Optimal control remains challenging to achieve and intensive insulin treatment increases the risk of severe hypoglycaemia, with lower glucose values also associated with an increased frequency and severity of moderate hypoglycaemia5, 6. Severe hypoglycaemia is defined as any episode of hypoglycaemia requiring the assistance of a third party actively to treat. Hypoglycaemia is associated with morbidity and even mortality, and places a financial burden on health systems.
Severe hypoglycaemia costs £13million per year in NHS costs7. Between 4 and 10% of deaths in people with type 1 diabetes are attributed to hypoglycaemia and the risk of severe hypoglycaemia increases 6-fold in people with impaired awareness of hypoglycaemia. Avoidance of hypoglycaemia is associated with restoration of hypoglycaemia awareness and this may be enabled by the use of continuous glucose monitoring.

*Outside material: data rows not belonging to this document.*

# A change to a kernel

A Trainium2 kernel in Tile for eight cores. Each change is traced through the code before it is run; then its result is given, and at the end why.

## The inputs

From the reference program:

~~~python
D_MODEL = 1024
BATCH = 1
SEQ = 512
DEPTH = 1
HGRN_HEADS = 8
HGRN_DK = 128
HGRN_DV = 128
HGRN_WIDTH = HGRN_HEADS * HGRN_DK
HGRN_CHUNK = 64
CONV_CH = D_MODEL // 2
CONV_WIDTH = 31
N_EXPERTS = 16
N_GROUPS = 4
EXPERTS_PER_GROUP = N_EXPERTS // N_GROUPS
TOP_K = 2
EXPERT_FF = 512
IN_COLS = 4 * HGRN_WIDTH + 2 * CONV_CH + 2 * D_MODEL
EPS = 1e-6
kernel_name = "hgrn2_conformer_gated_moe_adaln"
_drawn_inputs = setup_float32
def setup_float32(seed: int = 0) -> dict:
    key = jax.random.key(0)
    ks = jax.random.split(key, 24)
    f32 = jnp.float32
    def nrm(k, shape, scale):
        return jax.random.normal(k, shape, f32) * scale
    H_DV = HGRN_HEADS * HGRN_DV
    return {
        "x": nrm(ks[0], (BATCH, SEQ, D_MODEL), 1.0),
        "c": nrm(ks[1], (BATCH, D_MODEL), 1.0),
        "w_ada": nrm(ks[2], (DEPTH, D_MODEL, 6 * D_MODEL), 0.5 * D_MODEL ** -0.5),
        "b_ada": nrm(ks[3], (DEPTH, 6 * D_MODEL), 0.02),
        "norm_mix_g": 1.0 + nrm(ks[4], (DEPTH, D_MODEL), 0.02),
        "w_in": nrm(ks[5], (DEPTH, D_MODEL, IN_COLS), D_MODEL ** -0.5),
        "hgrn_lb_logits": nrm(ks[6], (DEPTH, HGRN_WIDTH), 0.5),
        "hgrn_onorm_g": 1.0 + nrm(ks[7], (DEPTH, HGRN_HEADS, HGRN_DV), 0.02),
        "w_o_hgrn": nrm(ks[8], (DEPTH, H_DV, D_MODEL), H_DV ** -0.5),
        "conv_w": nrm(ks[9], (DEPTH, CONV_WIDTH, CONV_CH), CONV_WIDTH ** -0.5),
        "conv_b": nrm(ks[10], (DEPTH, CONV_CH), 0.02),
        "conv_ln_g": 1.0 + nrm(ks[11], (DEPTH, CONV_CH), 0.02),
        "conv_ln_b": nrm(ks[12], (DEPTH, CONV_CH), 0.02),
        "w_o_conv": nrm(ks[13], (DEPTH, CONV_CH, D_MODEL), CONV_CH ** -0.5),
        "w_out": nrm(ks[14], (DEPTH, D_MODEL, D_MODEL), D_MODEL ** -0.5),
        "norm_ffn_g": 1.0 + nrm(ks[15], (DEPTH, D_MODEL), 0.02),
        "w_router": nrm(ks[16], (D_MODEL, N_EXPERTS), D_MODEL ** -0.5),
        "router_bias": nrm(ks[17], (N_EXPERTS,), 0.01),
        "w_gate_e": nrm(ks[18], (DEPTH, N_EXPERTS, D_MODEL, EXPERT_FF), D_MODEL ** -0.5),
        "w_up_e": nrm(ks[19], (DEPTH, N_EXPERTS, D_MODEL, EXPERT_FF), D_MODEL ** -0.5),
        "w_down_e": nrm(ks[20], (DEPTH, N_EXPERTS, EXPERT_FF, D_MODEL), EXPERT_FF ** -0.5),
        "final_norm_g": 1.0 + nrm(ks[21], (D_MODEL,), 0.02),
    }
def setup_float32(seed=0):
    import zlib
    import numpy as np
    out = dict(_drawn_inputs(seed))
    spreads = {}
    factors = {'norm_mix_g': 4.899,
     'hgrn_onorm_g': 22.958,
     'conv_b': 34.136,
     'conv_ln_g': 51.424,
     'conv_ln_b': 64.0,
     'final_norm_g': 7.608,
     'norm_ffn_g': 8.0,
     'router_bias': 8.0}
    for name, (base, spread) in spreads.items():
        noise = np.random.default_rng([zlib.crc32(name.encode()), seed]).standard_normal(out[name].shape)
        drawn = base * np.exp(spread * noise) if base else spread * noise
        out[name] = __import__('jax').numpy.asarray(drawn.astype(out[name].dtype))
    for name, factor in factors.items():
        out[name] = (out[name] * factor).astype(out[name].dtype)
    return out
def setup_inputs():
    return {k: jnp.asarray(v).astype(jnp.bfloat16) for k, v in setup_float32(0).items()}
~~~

In type 1 diabetes real-time continuous glucose monitoring (CGM) improves overall glucose control in all age groups when used continuously, reduces hypoglycaemia in people with an HbA1c <7.0%, and may reduce severe hypoglycaemia8-10.
The predictive Low-Glucose suspend (PLGS) feature in sensor augmented insulin pumps (SAP) automatically reduces insulin delivery when trends in CGM glucose concentrations predict future hypoglycaemia, and significantly reduces hypoglycaemia without rebound hyperglycaemia compared to SAP without PLGS11.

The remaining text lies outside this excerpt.